> _Exercise prompt_
Search the listing below for the string "bshd" and show each line that contains it.

======

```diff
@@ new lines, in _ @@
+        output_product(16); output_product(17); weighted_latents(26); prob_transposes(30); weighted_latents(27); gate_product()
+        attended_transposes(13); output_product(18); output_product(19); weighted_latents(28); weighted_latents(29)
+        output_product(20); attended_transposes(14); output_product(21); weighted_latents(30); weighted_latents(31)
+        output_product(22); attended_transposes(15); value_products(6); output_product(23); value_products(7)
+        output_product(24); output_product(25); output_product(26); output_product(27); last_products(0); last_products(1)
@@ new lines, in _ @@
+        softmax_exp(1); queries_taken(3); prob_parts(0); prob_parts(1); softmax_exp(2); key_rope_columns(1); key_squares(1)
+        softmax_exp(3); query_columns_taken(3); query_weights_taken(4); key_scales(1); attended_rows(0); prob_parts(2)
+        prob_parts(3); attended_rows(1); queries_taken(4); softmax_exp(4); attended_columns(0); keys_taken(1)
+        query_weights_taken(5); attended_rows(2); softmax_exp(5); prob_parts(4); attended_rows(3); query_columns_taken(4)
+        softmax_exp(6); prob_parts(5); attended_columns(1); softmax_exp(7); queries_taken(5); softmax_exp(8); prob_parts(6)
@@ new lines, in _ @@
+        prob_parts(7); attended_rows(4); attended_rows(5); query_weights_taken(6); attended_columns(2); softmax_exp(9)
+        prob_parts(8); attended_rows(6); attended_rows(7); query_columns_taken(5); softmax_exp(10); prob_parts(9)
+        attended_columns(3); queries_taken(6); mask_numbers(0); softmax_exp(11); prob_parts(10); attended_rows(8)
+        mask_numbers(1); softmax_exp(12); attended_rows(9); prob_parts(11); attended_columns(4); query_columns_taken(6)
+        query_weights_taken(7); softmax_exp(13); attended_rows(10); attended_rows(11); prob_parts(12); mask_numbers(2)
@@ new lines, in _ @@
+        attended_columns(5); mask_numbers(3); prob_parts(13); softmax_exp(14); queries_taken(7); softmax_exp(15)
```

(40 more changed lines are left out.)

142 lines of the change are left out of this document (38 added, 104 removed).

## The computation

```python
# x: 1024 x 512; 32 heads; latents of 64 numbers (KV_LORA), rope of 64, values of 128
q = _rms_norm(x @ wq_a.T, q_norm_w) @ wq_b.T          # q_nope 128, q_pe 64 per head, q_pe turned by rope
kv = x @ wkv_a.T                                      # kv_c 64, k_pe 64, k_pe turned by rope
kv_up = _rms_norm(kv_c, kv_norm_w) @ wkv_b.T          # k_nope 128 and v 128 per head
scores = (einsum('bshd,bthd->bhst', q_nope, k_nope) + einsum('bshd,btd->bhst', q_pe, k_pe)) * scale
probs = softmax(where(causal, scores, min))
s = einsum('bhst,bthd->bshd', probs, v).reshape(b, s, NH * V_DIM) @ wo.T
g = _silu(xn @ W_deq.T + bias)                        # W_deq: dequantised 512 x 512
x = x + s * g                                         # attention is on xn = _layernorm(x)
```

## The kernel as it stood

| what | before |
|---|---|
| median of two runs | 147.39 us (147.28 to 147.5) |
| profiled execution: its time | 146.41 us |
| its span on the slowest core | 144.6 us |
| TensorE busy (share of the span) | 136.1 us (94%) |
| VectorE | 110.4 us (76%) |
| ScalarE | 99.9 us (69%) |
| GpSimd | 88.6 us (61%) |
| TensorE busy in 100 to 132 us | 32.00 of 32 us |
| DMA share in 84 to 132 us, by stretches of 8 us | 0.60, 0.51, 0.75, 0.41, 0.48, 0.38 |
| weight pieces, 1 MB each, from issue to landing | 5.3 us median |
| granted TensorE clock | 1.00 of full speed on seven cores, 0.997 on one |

======

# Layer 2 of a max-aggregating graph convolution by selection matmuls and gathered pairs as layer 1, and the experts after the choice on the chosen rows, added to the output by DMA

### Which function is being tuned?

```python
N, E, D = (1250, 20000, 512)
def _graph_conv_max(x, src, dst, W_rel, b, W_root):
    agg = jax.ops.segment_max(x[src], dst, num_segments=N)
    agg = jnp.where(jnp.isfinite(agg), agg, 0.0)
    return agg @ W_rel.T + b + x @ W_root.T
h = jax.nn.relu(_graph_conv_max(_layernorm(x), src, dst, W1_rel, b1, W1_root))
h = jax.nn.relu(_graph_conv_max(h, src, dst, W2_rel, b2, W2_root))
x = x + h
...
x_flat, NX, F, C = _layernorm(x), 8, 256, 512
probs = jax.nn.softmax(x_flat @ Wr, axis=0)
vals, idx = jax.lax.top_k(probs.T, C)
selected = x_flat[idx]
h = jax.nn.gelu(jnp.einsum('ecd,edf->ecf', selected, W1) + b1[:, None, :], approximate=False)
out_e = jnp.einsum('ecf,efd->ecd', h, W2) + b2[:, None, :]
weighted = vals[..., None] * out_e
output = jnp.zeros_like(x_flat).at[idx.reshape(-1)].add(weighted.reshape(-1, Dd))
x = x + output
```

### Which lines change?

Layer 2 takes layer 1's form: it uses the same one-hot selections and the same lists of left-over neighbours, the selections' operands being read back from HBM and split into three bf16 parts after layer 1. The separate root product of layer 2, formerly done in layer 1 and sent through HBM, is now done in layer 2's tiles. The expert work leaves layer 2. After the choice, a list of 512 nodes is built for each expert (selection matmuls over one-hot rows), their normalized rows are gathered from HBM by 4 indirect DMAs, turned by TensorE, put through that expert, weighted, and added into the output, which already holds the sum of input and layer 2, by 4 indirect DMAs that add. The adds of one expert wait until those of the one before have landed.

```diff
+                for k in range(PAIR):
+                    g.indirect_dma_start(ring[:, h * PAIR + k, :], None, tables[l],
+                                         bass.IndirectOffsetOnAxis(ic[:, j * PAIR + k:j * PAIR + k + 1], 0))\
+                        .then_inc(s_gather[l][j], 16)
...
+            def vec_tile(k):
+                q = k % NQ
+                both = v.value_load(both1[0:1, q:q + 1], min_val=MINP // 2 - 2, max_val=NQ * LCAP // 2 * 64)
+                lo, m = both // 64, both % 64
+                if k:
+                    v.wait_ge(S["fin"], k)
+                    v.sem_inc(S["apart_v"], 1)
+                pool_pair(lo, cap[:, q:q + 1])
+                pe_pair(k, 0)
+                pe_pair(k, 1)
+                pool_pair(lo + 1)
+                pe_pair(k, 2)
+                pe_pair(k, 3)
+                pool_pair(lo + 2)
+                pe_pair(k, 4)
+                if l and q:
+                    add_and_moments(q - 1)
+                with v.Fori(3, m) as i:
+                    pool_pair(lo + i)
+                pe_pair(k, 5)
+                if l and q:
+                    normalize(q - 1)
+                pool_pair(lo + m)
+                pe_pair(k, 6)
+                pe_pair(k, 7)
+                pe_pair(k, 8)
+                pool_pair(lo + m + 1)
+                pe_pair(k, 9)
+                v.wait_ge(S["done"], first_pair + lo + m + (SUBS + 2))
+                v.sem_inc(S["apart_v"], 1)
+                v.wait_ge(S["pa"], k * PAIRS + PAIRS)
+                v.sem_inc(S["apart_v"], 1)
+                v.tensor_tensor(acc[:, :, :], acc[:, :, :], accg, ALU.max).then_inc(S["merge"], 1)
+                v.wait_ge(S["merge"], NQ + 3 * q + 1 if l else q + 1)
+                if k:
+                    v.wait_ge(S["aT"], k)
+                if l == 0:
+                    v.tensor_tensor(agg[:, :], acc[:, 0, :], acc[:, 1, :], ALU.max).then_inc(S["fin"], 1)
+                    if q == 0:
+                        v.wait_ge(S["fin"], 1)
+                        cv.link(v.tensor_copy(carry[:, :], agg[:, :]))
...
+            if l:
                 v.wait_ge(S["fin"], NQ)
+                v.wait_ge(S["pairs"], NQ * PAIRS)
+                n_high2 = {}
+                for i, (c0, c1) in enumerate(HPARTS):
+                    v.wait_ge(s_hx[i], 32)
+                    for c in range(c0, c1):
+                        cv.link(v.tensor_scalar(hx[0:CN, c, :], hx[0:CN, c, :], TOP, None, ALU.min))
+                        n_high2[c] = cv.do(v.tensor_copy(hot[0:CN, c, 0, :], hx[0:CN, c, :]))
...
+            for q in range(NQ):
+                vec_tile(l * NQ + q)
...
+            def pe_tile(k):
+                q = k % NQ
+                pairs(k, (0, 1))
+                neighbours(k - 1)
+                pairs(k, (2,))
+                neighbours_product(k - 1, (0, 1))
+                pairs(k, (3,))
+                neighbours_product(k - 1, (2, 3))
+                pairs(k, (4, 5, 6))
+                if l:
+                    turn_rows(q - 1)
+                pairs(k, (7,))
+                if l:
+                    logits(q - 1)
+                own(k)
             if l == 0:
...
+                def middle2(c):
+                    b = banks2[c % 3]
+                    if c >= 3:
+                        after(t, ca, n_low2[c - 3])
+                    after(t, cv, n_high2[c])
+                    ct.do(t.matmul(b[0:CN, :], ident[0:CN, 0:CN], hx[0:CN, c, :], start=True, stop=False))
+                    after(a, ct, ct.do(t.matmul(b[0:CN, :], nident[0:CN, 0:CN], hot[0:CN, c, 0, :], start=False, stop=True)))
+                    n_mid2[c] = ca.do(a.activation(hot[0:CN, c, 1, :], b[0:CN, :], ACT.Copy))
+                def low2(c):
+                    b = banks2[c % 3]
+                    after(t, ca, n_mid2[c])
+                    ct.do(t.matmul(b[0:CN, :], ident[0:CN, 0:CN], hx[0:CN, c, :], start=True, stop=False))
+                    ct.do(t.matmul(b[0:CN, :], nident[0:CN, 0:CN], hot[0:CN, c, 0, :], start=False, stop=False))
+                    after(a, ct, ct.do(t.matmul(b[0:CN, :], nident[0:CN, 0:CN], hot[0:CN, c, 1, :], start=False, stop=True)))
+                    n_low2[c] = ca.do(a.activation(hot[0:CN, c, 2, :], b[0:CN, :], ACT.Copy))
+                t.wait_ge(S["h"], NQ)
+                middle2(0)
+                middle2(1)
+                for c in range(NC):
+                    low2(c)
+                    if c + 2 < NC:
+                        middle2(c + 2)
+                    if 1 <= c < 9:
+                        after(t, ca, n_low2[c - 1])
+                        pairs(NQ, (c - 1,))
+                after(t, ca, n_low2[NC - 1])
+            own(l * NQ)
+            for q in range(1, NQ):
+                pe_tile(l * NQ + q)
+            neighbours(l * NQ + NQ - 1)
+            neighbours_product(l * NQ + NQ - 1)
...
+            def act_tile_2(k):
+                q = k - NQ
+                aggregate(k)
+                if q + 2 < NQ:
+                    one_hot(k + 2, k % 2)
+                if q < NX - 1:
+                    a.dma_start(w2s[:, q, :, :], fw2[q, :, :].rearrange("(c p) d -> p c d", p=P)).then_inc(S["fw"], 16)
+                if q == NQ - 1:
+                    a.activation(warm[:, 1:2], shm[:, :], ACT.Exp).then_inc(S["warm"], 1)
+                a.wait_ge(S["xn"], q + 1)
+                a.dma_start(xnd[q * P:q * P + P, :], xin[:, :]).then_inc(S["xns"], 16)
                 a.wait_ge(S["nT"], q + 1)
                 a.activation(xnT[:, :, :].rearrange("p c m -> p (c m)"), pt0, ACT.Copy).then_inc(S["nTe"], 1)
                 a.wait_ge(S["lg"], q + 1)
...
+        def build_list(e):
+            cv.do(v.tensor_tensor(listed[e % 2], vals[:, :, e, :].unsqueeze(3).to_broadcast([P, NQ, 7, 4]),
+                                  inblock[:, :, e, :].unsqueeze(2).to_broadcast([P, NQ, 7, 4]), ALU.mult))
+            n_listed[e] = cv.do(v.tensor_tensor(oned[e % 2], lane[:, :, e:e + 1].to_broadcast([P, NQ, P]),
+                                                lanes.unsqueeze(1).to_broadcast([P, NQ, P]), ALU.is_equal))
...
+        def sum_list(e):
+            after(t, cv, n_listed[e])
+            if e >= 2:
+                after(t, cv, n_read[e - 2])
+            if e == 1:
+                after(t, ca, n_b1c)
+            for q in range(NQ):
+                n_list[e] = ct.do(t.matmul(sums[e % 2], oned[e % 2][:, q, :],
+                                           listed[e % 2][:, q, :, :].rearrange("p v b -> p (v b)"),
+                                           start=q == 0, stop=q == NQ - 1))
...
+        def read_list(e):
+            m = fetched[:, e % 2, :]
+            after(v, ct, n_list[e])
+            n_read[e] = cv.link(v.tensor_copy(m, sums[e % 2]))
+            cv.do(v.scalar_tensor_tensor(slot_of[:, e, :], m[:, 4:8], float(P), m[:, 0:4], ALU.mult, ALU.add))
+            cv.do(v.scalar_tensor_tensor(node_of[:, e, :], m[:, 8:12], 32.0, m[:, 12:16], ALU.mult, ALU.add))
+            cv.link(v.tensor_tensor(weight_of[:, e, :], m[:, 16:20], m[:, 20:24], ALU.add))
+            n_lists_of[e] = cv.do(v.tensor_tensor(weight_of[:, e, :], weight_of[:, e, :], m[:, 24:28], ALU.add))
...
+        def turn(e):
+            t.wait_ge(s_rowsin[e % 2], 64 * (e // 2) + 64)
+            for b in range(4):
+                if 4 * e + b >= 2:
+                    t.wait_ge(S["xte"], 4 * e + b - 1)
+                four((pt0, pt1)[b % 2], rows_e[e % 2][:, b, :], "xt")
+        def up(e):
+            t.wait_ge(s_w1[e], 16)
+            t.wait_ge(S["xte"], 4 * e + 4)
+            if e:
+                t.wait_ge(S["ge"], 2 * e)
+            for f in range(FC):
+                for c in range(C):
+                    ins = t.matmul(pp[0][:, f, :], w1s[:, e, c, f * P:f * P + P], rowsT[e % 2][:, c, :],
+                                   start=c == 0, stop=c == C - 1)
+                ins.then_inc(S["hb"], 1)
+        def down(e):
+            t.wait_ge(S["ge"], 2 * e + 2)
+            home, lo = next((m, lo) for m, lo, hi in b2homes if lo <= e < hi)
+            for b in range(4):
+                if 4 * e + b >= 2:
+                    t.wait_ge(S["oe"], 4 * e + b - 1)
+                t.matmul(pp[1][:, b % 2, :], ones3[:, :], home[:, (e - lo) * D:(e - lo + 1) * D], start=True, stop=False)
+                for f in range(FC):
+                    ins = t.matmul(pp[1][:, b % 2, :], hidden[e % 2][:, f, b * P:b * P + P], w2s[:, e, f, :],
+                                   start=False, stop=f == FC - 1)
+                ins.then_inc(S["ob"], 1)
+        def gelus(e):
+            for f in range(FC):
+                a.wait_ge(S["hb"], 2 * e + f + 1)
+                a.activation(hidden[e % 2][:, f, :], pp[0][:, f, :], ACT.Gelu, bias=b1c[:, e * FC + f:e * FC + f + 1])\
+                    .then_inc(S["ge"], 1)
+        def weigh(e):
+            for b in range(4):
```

======

> _Your solution_
scores = (einsum('bshd,bthd->bhst', q_nope, k_nope) + einsum('bshd,btd->bhst', q_pe, k_pe)) * scale
s = einsum('bhst,bthd->bshd', probs, v).reshape(b, s, NH * V_DIM) @ wo.T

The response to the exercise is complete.